>>>

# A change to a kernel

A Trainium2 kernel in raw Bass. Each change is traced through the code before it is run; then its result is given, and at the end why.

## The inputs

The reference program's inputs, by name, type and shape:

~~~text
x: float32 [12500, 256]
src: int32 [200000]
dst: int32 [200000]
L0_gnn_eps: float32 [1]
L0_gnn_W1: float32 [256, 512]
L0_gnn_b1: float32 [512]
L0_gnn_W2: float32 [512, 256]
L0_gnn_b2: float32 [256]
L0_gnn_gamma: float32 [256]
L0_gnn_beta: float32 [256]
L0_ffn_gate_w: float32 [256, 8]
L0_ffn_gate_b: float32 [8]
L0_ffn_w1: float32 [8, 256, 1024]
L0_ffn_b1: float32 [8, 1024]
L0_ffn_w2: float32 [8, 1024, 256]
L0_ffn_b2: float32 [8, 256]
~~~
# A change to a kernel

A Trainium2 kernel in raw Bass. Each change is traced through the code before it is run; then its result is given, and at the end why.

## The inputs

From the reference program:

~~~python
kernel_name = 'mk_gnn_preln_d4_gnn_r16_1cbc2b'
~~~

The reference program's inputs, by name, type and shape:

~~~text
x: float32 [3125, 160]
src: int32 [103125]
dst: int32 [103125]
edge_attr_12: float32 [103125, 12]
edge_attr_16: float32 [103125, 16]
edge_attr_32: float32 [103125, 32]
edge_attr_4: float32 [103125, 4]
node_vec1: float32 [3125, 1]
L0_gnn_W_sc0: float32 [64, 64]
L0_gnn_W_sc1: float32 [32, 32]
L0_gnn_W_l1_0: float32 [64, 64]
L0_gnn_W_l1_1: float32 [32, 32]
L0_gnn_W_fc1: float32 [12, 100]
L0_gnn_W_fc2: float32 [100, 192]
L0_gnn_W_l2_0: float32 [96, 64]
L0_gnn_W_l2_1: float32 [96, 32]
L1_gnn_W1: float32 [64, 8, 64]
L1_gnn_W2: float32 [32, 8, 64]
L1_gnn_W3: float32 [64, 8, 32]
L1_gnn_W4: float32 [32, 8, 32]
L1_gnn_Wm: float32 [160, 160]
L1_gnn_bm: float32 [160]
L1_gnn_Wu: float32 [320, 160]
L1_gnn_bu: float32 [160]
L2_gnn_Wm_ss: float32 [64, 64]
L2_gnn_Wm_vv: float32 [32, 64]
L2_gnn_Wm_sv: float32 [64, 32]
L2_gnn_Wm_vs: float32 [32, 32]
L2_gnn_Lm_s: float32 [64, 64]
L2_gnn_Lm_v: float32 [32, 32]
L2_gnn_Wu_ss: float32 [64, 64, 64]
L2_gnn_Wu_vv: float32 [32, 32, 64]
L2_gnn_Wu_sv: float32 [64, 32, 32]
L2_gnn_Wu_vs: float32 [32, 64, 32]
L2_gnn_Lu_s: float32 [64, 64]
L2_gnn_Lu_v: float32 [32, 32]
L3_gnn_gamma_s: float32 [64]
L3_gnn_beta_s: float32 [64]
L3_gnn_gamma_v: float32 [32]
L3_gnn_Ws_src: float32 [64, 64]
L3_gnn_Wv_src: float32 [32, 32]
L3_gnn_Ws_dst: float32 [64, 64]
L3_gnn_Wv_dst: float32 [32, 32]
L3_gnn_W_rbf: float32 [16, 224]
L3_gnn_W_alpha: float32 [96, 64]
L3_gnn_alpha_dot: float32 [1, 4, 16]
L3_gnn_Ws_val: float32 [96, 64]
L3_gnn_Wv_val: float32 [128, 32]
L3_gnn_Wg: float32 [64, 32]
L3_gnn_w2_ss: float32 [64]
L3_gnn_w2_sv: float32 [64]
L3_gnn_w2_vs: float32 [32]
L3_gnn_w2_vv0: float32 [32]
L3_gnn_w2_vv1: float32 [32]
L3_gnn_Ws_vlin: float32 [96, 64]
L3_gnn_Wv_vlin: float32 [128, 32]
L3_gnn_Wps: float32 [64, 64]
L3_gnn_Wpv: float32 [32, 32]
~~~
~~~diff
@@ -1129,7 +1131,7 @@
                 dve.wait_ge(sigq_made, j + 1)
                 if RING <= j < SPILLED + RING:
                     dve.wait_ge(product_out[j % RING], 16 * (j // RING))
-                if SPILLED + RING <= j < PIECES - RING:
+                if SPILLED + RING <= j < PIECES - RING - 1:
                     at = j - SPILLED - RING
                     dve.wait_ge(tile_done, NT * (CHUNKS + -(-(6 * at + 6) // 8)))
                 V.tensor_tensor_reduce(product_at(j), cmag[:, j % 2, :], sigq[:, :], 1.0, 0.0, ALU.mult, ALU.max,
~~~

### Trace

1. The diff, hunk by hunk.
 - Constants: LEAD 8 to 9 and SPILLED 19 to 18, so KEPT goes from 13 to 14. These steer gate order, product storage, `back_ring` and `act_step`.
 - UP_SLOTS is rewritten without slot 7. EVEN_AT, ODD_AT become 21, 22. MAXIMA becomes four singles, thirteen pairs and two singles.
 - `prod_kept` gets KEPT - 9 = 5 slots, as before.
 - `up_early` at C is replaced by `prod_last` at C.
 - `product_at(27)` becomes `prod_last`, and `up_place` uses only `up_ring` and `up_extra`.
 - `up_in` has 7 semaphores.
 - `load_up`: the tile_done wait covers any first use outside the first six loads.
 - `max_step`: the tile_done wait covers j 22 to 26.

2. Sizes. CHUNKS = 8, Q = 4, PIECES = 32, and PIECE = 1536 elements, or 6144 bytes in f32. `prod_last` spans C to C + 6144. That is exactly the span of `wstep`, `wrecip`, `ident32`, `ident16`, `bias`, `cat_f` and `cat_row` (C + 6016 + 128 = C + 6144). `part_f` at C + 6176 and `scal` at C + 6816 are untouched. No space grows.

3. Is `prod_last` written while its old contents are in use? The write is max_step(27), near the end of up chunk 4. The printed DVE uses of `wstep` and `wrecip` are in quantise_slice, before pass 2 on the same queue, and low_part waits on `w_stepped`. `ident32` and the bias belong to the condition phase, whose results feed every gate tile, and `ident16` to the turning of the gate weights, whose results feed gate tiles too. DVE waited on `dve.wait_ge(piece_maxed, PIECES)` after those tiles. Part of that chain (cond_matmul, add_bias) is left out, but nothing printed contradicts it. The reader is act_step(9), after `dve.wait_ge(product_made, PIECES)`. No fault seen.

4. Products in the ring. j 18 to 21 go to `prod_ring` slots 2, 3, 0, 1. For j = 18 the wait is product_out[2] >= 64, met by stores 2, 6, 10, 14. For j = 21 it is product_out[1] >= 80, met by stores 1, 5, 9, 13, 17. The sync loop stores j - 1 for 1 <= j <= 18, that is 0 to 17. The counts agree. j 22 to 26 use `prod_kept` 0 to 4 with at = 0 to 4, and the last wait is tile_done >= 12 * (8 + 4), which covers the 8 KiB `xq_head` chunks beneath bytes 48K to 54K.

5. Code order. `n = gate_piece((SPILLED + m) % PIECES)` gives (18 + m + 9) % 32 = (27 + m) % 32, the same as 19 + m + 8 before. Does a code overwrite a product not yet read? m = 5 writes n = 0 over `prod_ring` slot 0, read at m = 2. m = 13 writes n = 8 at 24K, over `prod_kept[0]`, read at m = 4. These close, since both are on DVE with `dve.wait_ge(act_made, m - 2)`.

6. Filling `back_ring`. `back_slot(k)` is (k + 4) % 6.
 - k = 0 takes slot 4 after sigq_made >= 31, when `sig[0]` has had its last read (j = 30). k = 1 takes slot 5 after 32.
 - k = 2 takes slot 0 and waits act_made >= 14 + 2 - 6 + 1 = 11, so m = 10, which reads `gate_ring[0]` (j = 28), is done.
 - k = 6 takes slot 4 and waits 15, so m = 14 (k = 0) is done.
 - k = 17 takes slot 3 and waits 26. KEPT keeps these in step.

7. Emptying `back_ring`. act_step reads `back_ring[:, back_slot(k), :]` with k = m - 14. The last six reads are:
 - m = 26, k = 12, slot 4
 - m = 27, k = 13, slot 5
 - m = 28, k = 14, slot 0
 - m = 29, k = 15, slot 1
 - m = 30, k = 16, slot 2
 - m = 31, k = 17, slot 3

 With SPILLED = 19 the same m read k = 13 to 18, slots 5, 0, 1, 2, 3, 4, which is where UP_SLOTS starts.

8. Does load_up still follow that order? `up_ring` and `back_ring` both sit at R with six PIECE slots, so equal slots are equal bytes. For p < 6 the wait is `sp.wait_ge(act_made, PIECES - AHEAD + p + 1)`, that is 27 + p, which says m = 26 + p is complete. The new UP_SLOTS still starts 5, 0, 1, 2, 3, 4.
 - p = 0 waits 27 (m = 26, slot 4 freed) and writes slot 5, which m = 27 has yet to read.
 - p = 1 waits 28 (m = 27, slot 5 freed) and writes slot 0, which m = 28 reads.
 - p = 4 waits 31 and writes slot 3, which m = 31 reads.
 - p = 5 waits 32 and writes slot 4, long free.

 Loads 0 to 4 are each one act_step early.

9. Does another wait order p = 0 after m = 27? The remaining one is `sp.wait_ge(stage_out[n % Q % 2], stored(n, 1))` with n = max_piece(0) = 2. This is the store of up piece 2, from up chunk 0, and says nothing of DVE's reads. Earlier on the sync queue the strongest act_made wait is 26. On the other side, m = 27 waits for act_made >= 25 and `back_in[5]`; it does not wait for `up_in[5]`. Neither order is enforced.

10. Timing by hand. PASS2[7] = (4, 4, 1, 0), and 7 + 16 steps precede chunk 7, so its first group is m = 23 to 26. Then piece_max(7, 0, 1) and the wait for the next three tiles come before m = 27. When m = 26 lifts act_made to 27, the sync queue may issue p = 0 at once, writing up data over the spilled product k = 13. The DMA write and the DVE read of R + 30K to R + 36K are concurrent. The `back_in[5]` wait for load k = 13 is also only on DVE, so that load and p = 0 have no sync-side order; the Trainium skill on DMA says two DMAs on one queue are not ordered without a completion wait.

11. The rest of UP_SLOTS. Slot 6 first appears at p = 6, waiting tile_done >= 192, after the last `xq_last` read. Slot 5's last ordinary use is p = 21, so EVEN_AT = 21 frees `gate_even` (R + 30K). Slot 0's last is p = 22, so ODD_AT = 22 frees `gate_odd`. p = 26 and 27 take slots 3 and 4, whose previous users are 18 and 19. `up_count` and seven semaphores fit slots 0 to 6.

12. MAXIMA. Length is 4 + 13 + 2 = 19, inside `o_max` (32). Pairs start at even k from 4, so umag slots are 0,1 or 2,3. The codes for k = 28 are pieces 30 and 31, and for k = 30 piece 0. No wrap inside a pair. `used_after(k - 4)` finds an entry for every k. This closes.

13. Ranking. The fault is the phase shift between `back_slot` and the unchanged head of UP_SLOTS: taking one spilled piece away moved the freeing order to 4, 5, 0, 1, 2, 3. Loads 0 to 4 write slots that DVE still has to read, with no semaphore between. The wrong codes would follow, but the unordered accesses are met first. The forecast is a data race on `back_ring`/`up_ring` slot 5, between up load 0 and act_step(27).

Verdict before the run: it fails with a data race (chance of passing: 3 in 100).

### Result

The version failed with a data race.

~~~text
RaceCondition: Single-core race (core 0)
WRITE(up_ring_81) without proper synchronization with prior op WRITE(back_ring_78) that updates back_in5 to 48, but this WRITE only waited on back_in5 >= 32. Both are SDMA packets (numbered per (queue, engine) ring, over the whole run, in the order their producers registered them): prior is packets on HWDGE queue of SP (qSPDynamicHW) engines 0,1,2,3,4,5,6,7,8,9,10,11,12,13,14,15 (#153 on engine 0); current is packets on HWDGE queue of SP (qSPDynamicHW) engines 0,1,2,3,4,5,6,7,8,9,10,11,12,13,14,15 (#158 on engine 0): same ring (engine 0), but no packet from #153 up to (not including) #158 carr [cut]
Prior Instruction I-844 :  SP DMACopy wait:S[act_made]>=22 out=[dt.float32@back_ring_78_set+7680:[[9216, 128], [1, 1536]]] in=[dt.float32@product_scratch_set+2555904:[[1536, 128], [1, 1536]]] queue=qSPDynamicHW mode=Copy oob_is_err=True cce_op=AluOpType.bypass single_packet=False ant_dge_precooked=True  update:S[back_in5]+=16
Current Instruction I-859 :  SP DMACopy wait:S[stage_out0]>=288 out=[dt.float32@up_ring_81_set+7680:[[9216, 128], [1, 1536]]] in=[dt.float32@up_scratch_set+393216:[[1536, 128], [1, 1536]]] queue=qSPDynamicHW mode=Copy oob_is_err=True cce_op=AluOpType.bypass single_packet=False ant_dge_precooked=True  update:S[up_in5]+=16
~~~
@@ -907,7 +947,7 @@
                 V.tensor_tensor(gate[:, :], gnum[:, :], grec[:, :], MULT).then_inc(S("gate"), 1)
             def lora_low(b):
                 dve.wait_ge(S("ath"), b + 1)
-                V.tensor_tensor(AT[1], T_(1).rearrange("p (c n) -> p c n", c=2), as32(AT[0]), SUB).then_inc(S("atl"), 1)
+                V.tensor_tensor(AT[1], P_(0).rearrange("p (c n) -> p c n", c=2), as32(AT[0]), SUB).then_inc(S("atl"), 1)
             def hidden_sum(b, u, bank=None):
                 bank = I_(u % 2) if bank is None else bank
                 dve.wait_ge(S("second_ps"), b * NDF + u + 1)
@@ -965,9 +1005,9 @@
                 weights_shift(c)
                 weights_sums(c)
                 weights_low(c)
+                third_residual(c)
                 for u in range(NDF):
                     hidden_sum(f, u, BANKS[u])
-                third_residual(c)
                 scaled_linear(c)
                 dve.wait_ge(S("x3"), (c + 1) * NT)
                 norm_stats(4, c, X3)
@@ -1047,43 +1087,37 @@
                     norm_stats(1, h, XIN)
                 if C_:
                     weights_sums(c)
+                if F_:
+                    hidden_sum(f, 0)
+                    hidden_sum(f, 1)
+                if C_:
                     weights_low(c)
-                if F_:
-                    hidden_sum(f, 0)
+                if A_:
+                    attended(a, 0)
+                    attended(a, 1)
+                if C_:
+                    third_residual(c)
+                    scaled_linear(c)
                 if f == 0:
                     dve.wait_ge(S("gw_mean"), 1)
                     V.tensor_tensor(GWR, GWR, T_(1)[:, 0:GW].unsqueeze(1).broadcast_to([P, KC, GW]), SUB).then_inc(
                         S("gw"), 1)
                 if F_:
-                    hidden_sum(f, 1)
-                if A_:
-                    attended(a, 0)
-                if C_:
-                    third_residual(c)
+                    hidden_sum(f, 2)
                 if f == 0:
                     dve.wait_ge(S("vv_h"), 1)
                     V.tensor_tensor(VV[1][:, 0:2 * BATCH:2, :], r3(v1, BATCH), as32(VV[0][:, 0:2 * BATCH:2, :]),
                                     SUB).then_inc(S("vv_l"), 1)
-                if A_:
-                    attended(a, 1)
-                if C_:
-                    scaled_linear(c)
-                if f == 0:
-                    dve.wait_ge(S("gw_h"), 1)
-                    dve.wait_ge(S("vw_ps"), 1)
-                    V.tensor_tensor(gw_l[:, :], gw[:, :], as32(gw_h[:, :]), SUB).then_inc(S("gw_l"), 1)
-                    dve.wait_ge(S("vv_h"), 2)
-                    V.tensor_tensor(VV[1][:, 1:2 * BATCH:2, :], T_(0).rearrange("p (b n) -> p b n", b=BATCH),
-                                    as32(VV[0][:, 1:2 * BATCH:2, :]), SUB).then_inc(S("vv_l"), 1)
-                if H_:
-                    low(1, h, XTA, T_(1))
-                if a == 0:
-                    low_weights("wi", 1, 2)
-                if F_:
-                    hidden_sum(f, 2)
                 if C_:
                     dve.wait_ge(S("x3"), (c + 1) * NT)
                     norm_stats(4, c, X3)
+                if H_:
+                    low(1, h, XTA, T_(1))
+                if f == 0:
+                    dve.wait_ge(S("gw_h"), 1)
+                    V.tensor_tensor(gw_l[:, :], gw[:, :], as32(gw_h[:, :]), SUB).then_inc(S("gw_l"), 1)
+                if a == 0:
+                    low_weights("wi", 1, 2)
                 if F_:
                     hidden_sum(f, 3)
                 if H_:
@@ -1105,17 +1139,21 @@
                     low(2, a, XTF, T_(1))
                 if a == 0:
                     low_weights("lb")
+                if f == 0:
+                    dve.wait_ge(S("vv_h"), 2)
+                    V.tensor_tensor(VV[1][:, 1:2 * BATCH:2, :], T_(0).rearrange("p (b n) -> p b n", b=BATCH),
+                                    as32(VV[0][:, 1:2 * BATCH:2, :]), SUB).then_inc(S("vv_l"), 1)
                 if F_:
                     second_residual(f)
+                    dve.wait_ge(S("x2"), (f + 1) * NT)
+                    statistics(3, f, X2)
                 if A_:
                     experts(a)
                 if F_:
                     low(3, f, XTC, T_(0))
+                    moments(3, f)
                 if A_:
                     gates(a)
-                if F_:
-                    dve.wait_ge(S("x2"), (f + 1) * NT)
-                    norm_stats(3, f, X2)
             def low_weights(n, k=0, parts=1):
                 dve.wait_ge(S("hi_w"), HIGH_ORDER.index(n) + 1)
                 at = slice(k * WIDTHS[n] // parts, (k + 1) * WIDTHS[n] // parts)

<<<

Every line with "bypass" in it should be copied from the entries above.

Prior Instruction I-844 :  SP DMACopy wait:S[act_made]>=22 out=[dt.float32@back_ring_78_set+7680:[[9216, 128], [1, 1536]]] in=[dt.float32@product_scratch_set+2555904:[[1536, 128], [1, 1536]]] queue=qSPDynamicHW mode=Copy oob_is_err=True cce_op=AluOpType.bypass single_packet=False ant_dge_precooked=True  update:S[back_in5]+=16
Current Instruction I-859 :  SP DMACopy wait:S[stage_out0]>=288 out=[dt.float32@up_ring_81_set+7680:[[9216, 128], [1, 1536]]] in=[dt.float32@up_scratch_set+393216:[[1536, 128], [1, 1536]]] queue=qSPDynamicHW mode=Copy oob_is_err=True cce_op=AluOpType.bypass single_packet=False ant_dge_precooked=True  update:S[up_in5]+=16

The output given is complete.